As a defense lawyer, I don’t try to moralize about people doing stupid things. I just accept they will. But, I do come bearing gifts. Stop paying attention to social media and all those millions of posts just flow unnoticed, through an invisible sewer and harmlessly out into the sea of inconsequence, as if they never existed.

The Case of the Velvet Claws. In law school, I watched every episode of Perry Mason, one of the first-ever television shows, about a criminal defense lawyer, which ran from 1957-1966. I can’t tell you how much I love mid-Century nostalgia. Even the furniture. There is something safe about the past (just don’t “question the magic.”) I even have three very large, framed black and white prints from the Perry Mason TV show on my office wall.

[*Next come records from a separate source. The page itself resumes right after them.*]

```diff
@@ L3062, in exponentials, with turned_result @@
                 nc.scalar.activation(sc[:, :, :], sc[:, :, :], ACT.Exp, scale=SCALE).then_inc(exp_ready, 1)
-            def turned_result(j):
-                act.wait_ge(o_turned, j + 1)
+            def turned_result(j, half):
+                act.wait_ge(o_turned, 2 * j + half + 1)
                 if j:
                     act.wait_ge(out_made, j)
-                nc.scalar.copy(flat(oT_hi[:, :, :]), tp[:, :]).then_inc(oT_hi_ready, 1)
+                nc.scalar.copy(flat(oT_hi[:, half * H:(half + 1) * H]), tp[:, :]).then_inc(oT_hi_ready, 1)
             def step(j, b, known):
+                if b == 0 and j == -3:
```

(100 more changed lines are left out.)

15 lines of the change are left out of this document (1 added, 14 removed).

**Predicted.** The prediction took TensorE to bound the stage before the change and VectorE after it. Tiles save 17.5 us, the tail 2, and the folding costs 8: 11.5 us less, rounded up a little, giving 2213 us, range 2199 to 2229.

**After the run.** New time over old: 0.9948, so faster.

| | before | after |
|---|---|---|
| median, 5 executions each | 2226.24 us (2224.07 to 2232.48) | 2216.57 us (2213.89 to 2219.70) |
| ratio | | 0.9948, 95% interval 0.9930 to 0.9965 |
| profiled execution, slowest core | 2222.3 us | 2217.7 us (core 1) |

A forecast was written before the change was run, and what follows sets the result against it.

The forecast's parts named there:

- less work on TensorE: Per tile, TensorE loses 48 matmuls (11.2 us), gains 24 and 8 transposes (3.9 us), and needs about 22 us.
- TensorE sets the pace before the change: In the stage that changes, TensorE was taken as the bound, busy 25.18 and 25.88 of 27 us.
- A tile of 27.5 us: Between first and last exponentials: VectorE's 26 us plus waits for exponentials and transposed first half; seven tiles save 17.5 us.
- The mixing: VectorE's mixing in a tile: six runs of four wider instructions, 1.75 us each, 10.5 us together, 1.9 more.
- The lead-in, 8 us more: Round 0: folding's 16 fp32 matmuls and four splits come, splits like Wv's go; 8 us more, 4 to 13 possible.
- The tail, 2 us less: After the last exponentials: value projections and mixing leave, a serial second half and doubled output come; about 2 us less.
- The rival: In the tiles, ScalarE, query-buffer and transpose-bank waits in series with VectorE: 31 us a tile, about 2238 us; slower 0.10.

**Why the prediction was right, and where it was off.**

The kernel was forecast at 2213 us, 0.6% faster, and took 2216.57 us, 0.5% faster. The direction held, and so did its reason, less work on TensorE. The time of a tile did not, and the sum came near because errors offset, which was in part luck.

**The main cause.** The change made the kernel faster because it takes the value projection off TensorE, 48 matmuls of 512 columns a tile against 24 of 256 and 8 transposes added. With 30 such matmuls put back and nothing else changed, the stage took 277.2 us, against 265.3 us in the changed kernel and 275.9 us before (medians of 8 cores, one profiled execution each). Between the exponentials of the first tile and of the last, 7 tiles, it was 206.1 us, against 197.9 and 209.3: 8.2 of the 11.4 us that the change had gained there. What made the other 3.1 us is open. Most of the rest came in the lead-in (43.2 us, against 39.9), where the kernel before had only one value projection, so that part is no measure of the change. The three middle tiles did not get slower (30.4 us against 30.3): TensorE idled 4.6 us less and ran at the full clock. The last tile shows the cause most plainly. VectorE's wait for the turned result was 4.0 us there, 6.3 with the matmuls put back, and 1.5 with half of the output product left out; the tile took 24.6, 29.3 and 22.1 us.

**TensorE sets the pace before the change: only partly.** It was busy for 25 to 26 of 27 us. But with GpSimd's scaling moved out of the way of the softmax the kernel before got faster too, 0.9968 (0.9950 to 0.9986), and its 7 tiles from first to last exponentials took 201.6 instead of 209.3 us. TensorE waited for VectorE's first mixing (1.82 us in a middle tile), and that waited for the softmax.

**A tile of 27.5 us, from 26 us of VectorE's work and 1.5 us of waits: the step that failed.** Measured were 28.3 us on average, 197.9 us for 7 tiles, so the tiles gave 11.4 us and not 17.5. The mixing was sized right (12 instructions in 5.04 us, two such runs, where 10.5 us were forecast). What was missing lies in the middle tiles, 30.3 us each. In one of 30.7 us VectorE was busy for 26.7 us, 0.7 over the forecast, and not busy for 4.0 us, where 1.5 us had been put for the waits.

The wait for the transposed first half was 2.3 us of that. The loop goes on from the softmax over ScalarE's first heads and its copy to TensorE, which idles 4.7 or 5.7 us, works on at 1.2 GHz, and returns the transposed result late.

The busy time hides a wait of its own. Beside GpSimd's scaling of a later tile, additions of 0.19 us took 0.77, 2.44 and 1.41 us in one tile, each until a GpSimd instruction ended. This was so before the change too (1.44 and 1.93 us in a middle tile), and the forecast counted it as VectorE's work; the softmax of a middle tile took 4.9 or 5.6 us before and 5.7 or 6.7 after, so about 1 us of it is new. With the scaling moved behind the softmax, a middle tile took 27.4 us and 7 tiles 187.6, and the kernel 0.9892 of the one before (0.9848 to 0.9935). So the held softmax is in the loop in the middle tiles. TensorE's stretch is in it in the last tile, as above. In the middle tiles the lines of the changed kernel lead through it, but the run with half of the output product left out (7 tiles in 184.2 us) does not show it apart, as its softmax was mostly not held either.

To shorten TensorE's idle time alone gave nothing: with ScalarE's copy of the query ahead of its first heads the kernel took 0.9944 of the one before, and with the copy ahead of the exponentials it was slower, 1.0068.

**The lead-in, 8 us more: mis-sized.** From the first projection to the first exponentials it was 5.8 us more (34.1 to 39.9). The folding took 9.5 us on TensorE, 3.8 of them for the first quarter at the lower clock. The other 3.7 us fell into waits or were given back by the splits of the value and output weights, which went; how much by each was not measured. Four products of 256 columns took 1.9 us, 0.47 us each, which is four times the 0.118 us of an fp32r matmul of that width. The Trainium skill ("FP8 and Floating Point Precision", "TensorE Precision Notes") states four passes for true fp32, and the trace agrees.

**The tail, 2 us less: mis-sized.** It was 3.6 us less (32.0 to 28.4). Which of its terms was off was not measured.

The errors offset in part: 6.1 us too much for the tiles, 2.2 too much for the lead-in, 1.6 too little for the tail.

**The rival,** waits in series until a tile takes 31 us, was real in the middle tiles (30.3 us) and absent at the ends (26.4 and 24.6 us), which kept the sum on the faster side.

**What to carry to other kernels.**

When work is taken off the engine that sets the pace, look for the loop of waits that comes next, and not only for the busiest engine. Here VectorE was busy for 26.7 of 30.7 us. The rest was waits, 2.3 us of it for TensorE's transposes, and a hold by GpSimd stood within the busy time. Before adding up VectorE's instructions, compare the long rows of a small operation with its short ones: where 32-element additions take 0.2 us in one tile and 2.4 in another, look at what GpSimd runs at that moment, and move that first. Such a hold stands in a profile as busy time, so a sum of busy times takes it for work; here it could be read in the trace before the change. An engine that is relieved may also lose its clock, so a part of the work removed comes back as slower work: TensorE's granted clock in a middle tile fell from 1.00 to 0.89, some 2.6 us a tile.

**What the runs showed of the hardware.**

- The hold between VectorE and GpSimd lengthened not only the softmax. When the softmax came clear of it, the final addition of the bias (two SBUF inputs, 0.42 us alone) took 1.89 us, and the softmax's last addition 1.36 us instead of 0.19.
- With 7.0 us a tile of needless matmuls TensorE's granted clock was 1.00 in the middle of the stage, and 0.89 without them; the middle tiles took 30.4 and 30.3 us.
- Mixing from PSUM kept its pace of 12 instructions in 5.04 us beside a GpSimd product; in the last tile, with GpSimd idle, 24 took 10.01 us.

But I never knew there were any Perry Mason “books.” Then I came across one in an antique mall, which was almost 100 years old, with yellowed pages so delicate, I was afraid to open it. I bought it for display and then went looking online for a copy I could actually read without tearing the pages.

Well, imagine my surprise, Earl Stanley Gardner wrote 78 full-length Perry Mason novels beginning with The Case of the Velvet Claws in 1933. With sales of 300 million books, Perry Mason books sales rank 3rd all-time behind Harry Potter and Goosbumps.

They are full-size novels, you can get them in any form you like on the internet, from decorative antique hard copies, original paperbacks, or a series of newly printed versions with art deco or mid-century artwork on the dustjackets. They are actually a fun read, even if you aren’t a defense lawyer. When I finish these, I might take up Dashiell Hammett.

If Perry Mason novels isn’t your thing, I bet if you give it a shot, you can find something to read, some grass to walk on, or some special needs human in a grocery store who needs a hug. (Just don’t question the magic.)